- Born: May 9, 1892
- Died: August 10, 1973 (aged 81)
- Education: Southern Illinois Normal University, University of Chicago, Northwestern University
- Spouse: Yevnigé Bashian
- Awards: Guggenheim Fellowship (1925) Arthur Tracy Cabot Fellow (1920-21)
- Scientific career
- Fields: neuropathology, neurosurgery, psychiatry
- Workplaces: Peter Bent Brigham Hospital, University of Chicago, Cook County Hospital, University of Illinois at Chicago
- Notable students: Paul Bucy, A. Earl Walker, Leo M. Davidoff, Bernard Pertuiset, Ralph Bingham Cloward, Karl H. Pribram, Clovis Vincent, Sidney Gross

= Percival Bailey =

American neuropathologist, neurosurgeon and psychiatrist

Percival Sylvester Bailey (May 9, 1892 – August 10, 1973) was an American neuropathologist, neurosurgeon and psychiatrist who was a native of rural southern Illinois.
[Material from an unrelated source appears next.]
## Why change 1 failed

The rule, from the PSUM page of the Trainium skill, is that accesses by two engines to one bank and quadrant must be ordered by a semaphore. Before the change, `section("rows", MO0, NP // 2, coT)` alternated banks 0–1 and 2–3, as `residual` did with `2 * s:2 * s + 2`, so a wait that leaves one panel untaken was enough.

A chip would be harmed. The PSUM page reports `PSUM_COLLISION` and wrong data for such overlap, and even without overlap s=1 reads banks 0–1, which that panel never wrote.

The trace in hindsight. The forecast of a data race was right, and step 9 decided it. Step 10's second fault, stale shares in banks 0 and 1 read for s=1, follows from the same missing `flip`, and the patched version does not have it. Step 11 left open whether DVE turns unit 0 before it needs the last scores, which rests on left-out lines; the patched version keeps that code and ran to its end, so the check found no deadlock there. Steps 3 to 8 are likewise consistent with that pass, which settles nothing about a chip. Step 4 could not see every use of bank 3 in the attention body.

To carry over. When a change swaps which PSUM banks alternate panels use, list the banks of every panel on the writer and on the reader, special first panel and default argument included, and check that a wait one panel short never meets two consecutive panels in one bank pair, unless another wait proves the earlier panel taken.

He originally studied to become a teacher at Southern Illinois Normal University, but transferred to the University of Chicago in 1912, where he became interested in neurology. In 1918 he graduated from Northwestern University in Evanston, and in 1919 became an assistant to Harvey Cushing at Peter Bent Brigham Hospital in Boston. In 1928 he became head of the neurosurgical department at the University of Chicago, and in 1939 was professor of neurology and neurological surgery at the University of Illinois Chicago. From 1951 he was director of the Illinois State Psychiatric Institute.

Percival Bailey is remembered for his collaborative work with Harvey Cushing, and his important work involving the classification of brain tumors, which prior to his research was in a state of disarray and confusion. From 1922 to 1925, Bailey performed extensive pathological and histological studies of brain tumors, and based on cellular configuration, he created a classification system of thirteen categories. In 1927, he reduced the number of categories to ten.
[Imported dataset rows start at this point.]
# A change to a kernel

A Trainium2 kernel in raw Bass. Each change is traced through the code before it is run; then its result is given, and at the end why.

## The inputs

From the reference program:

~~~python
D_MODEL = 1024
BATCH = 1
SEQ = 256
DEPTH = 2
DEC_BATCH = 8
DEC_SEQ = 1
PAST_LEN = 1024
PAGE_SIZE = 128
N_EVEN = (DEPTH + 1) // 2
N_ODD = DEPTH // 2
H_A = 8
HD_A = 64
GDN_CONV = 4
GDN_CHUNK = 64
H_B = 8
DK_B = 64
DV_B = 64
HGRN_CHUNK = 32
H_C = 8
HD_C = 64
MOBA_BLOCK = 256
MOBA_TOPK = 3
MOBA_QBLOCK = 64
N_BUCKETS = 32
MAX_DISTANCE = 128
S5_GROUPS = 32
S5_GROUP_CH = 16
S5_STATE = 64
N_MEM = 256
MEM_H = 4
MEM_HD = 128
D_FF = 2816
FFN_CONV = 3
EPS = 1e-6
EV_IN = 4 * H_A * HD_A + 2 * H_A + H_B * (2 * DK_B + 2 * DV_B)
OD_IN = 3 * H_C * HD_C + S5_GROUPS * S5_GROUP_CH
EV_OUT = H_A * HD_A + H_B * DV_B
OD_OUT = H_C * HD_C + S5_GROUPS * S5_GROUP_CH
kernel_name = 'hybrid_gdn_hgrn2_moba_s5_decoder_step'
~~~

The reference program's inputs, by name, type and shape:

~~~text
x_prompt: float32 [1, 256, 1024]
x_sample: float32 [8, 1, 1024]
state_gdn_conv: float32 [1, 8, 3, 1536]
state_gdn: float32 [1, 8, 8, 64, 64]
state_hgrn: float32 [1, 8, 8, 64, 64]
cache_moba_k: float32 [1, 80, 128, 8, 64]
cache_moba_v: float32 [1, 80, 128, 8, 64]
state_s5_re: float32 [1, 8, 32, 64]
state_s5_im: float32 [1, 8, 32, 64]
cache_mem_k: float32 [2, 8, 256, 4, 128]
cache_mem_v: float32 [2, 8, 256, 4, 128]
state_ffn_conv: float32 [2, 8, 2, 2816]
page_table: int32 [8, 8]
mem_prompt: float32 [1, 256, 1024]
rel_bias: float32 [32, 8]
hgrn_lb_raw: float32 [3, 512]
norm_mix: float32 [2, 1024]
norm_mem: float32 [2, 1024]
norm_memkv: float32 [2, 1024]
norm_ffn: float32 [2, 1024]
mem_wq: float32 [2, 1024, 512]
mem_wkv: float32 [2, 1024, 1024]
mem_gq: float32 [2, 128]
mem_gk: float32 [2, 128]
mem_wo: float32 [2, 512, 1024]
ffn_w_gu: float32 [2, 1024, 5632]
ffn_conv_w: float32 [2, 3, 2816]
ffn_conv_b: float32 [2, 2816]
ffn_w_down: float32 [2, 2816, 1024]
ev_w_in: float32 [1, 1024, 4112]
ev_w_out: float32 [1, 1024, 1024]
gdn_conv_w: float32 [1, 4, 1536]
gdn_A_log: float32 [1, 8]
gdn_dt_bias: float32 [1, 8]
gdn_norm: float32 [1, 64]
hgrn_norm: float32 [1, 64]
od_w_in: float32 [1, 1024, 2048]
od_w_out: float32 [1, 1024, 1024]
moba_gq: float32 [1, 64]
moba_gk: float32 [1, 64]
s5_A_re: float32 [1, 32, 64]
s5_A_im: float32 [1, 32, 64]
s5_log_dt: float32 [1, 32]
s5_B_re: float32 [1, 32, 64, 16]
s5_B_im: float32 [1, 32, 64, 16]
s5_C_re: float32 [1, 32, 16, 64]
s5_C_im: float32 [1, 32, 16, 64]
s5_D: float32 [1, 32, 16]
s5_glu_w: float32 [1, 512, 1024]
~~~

In 1925, Bailey identified a mid-cerebellar glioma that is usually associated with childhood called a medulloblastoma, of which he published an important paper with Cushing titled Medulloblastoma Cerebelli. The two doctors are credited with coining the term "hemangioblastoma".

With Paul Bucy (1904-1992), Bailey made investigations involving the structure of intracranial tumors and meningeal tumors. The two men were able to confirm that a specific type of tumor (now known as an oligodendroglioma) consisted of oligodendroglia. With Gerhardt von Bonin (1890-1979), Bailey authored two works, "The Neocortex of the Chimpanzee" in 1950 and "The Isocortex of Man" in 1951, which provided an accurate description concerning the cytoarchitecture of the cerebral cortex.

As a psychiatrist, Bailey was a vocal critic of Freudian psychology, which he considered speculative and unscientific. In 1965, he published a book about Freud titled "Sigmund The Unserene".